### Task description
Go through the listing below and count the lines with "packets" in them. Only the count is needed.
━━━
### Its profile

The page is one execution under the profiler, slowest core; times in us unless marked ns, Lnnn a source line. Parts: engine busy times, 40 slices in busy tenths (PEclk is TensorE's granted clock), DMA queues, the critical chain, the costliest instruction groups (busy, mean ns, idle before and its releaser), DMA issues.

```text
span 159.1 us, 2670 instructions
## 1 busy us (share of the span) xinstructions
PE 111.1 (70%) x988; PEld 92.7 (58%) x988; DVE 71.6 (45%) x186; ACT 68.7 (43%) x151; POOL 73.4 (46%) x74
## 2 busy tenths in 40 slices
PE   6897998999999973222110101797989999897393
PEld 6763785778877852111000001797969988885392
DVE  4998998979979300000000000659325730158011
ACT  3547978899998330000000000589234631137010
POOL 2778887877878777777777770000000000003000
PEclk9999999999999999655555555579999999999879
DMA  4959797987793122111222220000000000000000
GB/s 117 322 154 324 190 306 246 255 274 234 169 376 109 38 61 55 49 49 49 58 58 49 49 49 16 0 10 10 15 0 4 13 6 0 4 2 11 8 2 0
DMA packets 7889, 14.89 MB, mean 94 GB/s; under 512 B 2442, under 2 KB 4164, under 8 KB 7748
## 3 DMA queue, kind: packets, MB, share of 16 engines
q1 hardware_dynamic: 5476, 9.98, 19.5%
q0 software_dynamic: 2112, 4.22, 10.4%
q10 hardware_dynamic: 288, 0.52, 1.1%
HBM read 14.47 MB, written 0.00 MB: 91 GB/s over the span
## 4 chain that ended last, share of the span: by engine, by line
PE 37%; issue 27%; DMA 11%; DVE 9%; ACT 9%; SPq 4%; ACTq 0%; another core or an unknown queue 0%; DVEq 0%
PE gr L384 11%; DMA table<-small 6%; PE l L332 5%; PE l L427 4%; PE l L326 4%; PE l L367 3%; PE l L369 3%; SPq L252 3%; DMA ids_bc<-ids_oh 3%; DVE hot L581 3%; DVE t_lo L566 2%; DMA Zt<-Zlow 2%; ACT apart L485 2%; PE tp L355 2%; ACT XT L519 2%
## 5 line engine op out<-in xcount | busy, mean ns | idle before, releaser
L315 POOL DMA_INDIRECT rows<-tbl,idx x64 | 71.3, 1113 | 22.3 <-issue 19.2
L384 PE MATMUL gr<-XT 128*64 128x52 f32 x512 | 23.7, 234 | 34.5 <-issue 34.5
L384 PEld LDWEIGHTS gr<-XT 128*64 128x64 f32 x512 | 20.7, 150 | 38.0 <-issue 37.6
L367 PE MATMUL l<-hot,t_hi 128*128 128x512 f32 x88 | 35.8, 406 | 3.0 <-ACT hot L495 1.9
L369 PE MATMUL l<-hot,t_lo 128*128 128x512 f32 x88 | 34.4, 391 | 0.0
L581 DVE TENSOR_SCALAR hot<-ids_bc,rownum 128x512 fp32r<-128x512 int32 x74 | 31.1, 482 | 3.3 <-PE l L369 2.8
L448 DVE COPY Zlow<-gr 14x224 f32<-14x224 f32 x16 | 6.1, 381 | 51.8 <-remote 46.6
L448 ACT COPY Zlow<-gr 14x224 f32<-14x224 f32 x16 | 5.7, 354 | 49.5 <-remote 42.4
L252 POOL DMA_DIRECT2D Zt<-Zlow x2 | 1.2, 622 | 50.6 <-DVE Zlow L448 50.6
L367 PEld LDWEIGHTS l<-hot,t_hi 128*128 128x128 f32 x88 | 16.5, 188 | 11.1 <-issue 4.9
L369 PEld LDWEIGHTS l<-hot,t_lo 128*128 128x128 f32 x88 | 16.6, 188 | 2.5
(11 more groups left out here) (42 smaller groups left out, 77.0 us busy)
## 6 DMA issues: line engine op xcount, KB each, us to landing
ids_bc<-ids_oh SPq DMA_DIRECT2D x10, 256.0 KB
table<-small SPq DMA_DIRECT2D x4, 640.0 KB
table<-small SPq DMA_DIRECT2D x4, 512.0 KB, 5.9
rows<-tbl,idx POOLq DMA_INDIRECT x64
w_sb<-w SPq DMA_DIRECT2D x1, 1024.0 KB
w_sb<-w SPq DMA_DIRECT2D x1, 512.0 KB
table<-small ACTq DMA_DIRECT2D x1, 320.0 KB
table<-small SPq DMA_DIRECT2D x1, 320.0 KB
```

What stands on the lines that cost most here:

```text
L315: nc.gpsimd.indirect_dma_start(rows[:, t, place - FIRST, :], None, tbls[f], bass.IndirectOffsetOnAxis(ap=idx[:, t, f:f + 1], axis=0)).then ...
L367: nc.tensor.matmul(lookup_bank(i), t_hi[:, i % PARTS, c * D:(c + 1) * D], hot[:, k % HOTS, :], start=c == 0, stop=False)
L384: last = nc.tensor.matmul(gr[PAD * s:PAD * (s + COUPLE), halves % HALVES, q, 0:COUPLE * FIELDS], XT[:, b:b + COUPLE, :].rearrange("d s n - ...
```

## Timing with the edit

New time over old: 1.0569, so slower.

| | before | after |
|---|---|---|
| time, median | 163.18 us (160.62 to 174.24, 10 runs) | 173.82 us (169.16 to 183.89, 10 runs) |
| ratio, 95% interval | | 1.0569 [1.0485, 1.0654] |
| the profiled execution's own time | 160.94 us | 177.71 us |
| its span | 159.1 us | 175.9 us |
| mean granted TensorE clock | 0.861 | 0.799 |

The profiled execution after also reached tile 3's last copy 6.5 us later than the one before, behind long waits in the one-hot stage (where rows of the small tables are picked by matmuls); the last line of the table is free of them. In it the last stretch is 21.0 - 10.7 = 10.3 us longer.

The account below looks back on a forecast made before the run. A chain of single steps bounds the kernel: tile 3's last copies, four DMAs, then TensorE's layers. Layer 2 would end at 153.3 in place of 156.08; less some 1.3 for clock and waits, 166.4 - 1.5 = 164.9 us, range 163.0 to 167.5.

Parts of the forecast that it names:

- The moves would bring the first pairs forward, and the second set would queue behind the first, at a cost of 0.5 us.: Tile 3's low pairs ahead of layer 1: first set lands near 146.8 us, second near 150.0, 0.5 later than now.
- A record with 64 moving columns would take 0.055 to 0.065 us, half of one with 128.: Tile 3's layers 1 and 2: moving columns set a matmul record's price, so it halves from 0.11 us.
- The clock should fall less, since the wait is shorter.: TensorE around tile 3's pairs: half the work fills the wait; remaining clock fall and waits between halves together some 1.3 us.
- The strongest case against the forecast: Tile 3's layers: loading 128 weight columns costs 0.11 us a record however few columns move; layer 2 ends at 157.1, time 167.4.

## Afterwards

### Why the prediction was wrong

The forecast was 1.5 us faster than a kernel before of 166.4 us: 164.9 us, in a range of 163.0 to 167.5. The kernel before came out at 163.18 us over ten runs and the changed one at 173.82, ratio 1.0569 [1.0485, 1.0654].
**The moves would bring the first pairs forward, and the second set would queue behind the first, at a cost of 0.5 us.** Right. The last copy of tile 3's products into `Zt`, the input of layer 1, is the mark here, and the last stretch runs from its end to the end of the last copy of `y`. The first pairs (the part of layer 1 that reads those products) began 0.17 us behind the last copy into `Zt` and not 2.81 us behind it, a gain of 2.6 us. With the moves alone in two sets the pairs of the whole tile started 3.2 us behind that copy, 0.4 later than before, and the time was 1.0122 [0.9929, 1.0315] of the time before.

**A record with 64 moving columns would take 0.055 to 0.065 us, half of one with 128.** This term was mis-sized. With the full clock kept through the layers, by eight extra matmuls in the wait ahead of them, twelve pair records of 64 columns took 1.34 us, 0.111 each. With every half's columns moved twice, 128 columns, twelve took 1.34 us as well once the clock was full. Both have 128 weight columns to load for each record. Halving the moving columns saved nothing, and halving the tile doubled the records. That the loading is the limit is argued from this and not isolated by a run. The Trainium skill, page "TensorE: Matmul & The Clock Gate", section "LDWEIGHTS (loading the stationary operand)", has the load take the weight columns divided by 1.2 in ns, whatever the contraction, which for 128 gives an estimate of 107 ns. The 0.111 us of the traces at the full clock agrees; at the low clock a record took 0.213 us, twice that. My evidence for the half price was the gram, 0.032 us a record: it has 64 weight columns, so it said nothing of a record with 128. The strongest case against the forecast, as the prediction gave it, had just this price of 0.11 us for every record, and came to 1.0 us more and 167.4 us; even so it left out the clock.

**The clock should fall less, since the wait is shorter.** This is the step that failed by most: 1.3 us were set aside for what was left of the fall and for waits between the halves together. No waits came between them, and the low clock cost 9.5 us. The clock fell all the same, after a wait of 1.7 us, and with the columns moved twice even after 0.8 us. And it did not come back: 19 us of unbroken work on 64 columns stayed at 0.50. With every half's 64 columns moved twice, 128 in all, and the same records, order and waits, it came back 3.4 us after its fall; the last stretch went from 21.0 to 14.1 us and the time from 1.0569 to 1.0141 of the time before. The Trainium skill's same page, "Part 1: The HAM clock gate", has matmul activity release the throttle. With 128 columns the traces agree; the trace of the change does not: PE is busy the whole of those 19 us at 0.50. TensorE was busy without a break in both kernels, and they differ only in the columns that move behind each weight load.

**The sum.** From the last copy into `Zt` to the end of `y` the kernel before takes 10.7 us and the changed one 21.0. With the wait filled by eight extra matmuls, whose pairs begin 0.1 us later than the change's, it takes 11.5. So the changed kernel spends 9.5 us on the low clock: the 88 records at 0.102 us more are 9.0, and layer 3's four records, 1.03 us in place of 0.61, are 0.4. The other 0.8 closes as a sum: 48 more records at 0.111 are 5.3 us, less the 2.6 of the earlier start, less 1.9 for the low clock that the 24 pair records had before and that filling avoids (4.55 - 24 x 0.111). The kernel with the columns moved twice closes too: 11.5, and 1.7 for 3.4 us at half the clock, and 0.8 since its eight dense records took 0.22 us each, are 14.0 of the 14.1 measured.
━━━
### Exercise result
2